Herzegovina eBook

This eBook from the Gutenberg Project consists of approximately 227 pages of information about Herzegovina.

Herzegovina eBook

This eBook from the Gutenberg Project consists of approximately 227 pages of information about Herzegovina.

After a few days’ stay at Travnik my medical adviser began, I fancy, to despair of my case; and on the same principle as doctors elsewhere recommend Madeira to hopeless cases of consumption, he advised me to continue my journey to Bosna Serai.  The difficulty was to reach that place.  Here, however, the Kaimakan came to my help, and volunteered to let out on hire an hospital-cart belonging to the artillery.  I accepted his offer, and after a few days’ stay at Travnik set forward on my journey to Bosna Serai.  The carriage was a species of Indian dak ghari, with side doors, but without a box-seat; it was drawn by artillery horses, ridden by two drivers, while a sergeant and gunner did escort duty.  Fortunately the vehicle had springs, which must have suffered considerably from the jolting which it underwent, although we only proceeded at a foot’s pace.

After three days’ journey we reached Bosna Serai, where I was most kindly received by Mr. Z., the acting British Consul, and by M.M., the French Consul, with whom I stayed during the three weeks that I was confined to my room by illness.

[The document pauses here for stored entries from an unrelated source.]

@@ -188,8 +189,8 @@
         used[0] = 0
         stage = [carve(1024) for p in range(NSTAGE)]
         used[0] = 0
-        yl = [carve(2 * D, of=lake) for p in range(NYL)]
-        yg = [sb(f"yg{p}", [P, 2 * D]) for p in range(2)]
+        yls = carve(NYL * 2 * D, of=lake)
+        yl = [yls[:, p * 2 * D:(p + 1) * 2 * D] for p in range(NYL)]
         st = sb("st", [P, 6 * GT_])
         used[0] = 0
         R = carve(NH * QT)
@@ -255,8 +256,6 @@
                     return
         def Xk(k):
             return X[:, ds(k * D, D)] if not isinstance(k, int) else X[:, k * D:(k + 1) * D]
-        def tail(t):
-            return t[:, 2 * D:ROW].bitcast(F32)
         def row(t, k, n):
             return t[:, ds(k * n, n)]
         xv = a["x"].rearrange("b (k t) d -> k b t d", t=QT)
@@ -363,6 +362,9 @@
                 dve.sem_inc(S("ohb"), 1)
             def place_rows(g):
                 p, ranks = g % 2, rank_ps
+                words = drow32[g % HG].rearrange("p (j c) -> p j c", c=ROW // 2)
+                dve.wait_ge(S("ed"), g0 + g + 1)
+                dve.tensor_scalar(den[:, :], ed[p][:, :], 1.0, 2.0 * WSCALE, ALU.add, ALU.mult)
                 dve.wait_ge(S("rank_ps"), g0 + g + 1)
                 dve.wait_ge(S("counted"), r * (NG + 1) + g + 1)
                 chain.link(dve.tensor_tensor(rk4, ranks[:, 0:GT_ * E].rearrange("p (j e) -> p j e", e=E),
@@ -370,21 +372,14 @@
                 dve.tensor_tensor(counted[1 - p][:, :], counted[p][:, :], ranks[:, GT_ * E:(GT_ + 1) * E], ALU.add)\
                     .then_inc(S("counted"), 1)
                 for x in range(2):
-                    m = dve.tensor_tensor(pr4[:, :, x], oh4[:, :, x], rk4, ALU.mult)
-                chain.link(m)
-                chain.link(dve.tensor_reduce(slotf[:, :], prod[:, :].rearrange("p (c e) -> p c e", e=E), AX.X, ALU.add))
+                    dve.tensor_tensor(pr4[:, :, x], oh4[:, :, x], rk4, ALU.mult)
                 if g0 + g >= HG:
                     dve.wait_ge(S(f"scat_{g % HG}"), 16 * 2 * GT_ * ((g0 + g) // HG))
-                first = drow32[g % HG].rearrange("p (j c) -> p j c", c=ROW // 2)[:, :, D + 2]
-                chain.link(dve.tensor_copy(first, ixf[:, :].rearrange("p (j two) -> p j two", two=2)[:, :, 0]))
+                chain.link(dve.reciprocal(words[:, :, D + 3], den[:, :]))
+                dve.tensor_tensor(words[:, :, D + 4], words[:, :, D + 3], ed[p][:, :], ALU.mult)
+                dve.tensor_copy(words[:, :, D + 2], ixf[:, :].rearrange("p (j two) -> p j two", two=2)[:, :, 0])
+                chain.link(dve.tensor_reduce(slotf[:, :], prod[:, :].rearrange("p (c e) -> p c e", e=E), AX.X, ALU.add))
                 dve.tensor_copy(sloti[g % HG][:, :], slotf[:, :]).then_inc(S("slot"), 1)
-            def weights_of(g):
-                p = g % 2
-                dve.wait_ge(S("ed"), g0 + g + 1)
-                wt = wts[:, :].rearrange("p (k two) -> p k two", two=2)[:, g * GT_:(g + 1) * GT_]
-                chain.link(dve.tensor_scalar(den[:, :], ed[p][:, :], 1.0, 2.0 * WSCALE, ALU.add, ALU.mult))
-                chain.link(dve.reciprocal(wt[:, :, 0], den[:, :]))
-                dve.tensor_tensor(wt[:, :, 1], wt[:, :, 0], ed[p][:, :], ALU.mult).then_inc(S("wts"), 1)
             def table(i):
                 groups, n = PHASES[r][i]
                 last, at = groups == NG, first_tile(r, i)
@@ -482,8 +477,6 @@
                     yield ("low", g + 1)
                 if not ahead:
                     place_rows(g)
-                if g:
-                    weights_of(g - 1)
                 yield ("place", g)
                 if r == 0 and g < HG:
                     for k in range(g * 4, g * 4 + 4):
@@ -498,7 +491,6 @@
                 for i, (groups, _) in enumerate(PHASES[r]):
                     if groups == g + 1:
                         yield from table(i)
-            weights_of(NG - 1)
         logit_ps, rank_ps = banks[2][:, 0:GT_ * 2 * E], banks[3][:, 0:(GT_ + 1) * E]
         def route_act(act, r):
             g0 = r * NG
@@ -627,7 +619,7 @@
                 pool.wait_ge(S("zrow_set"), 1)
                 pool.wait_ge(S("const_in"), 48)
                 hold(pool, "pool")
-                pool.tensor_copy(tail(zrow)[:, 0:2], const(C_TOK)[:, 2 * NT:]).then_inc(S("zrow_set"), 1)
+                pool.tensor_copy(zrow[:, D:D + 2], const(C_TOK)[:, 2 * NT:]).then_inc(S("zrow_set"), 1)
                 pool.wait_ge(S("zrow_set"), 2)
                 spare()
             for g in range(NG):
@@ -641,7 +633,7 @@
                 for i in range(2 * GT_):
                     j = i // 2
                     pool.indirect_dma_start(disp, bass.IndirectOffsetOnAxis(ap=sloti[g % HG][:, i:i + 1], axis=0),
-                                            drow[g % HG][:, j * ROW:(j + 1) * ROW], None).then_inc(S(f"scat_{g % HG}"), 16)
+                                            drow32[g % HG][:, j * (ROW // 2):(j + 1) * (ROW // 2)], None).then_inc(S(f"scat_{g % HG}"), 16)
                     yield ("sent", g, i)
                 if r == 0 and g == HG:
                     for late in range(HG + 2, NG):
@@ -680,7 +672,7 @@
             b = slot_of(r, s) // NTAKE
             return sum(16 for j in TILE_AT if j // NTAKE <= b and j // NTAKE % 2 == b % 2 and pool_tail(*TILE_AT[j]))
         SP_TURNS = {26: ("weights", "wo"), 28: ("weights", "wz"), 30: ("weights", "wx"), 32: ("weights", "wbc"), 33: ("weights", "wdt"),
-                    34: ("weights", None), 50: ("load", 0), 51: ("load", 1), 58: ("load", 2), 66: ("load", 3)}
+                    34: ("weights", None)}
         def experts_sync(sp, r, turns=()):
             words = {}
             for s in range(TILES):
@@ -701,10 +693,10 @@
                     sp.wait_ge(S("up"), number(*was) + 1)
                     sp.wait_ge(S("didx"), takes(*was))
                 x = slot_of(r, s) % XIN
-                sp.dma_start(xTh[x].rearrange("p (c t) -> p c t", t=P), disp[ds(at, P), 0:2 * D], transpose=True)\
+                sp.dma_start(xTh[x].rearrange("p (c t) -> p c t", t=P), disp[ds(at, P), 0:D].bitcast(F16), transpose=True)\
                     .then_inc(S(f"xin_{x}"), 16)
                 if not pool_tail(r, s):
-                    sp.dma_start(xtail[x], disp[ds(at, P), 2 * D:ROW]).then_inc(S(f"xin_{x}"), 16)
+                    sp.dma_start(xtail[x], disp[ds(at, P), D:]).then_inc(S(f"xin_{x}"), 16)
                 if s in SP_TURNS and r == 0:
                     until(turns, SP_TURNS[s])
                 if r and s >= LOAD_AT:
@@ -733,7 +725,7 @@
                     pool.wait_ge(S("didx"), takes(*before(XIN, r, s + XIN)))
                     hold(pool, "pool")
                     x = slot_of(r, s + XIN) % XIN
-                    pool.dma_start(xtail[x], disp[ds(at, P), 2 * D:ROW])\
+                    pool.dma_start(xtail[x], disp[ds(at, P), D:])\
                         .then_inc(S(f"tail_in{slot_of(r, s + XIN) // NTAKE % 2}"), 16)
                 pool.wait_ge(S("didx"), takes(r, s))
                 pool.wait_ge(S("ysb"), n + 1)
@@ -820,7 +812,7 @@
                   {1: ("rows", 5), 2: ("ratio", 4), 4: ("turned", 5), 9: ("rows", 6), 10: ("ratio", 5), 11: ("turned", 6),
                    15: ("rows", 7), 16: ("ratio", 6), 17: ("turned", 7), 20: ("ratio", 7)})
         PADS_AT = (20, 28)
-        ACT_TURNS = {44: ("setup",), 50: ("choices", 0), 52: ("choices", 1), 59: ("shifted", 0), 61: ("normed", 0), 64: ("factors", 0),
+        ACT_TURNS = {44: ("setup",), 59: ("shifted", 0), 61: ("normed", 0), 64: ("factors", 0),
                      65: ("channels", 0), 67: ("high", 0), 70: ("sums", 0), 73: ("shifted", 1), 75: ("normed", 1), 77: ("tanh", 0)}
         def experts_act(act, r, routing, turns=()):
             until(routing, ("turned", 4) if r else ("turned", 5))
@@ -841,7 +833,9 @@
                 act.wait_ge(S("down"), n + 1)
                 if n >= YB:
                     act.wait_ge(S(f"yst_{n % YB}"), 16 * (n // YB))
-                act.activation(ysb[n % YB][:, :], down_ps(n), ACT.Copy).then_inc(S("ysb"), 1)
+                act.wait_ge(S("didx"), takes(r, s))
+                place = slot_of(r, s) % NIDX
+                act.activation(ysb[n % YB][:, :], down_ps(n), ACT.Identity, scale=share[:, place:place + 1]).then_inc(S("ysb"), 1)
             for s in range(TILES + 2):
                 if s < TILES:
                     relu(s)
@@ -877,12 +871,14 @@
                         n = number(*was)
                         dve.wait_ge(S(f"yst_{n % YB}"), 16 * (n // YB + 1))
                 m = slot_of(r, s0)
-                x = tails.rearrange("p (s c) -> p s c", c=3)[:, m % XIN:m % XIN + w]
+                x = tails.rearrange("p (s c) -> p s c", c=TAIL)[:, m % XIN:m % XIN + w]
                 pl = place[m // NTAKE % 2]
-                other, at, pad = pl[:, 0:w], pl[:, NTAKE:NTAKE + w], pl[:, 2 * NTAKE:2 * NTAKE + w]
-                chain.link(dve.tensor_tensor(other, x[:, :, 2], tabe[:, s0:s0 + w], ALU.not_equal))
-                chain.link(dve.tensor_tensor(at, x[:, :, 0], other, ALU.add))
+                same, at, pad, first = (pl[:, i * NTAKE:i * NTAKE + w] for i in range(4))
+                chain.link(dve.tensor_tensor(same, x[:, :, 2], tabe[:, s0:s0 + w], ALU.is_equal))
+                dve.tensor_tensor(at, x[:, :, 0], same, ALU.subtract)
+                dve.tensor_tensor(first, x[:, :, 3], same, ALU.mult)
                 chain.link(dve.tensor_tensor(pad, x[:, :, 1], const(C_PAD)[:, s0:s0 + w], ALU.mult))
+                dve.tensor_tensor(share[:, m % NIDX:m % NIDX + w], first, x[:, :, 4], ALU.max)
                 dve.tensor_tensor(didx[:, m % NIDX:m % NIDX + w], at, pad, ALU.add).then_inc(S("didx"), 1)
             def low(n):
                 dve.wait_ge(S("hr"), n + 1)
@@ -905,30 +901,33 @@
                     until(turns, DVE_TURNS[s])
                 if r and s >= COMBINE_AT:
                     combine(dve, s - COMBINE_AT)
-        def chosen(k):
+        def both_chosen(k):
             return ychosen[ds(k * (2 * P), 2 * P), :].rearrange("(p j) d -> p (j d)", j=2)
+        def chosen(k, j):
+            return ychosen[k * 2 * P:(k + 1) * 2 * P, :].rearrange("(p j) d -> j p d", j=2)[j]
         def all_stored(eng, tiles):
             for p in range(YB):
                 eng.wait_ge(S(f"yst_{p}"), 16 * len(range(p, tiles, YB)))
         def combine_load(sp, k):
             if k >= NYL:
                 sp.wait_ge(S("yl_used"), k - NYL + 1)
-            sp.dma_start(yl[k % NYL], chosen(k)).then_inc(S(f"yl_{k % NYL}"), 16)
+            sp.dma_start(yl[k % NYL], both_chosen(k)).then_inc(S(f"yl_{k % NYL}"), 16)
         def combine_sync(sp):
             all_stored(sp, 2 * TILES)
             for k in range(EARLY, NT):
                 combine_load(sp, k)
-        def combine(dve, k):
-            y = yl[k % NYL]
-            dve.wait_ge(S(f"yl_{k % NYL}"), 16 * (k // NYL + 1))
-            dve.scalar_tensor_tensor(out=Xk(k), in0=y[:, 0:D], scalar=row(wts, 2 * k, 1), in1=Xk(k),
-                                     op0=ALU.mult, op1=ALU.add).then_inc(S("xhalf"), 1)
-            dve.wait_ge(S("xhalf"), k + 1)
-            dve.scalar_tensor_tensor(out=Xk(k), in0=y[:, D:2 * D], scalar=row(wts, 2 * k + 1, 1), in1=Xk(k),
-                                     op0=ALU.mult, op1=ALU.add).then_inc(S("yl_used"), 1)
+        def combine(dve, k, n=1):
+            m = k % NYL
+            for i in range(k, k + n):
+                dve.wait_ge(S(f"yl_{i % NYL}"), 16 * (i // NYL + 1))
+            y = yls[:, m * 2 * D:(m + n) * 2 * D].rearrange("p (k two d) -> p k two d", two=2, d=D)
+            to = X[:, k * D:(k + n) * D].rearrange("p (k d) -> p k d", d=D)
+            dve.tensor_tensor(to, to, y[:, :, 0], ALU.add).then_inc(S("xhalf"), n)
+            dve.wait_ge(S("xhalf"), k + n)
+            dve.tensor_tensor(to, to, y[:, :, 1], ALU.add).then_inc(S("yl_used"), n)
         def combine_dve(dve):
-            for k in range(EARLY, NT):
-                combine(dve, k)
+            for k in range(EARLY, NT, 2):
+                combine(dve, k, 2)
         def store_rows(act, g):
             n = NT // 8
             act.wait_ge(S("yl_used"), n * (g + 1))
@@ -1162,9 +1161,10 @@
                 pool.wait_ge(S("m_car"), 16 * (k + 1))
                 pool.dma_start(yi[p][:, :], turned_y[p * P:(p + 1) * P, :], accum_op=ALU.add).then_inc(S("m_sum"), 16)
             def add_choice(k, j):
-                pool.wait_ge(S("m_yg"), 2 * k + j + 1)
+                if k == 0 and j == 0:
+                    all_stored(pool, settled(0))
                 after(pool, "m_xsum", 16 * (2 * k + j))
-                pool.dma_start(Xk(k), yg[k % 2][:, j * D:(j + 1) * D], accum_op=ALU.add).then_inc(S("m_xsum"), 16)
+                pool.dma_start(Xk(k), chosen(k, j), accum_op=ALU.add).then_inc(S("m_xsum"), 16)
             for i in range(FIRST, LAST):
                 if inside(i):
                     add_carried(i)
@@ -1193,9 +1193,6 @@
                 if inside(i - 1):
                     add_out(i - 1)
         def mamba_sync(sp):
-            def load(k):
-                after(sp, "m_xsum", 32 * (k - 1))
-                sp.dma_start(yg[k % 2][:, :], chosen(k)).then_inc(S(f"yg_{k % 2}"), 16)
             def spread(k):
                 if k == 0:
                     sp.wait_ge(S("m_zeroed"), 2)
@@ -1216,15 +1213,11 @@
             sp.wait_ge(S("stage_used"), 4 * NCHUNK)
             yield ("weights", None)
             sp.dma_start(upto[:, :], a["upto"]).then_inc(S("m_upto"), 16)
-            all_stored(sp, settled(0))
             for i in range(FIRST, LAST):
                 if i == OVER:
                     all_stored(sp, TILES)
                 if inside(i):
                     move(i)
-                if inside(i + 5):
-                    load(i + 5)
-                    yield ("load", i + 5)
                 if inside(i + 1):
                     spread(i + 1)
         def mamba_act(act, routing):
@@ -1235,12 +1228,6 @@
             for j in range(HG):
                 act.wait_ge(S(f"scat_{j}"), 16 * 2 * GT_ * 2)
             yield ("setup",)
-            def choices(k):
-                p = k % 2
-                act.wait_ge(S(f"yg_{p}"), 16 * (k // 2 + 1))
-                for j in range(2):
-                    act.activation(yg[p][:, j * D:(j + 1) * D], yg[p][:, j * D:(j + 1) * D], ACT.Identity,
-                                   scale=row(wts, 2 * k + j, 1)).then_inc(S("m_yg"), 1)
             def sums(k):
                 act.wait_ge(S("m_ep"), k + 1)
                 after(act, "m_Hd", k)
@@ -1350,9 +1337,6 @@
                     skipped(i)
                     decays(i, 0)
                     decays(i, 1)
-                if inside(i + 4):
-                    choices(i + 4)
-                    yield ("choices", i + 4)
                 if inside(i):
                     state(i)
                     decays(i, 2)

Bosna Serai, or Serayevo, is probably the most European of all the large towns of Turkey in Europe.  It is not in the extent of the commerce which prevails, nor in the civilisation of its inhabitants, that this pre-eminence shows itself; but in the cleanly and regular appearance of its houses and streets, the condition of which last would do credit to many a Frankish town.  This happy state of things is mainly attributable to the energy and liberality of the present governor of Bosnia, Osman Pacha, who, notwithstanding his advanced years, has evinced the greatest desire to promote the welfare of the people under his charge.  In the nine months of his rule which had preceded my visit, he had constructed no less than ninety miles of road, repaired the five bridges which span the river within the limits of the town, and introduced other reforms which do him honour, and have procured for him the gratitude and goodwill of all classes of his people.  The system which he has introduced for the construction of roads is at once effective and simple.  By himself making a small portion of road near the capital, he succeeded in demonstrating to the country people the advantages which would result from the increased facility of traffic.  By degrees this feeling spread itself over the province, and the villagers apply themselves, as soon as the crops are sown, to making new portions of road, which they are further bound to keep in repair.  This is obviously the first and most indispensable step in the developement of the resources of the country.  It would be well for the Sultan were he possessed of a few more employes as energetic, able, and honest as Osman Pacha.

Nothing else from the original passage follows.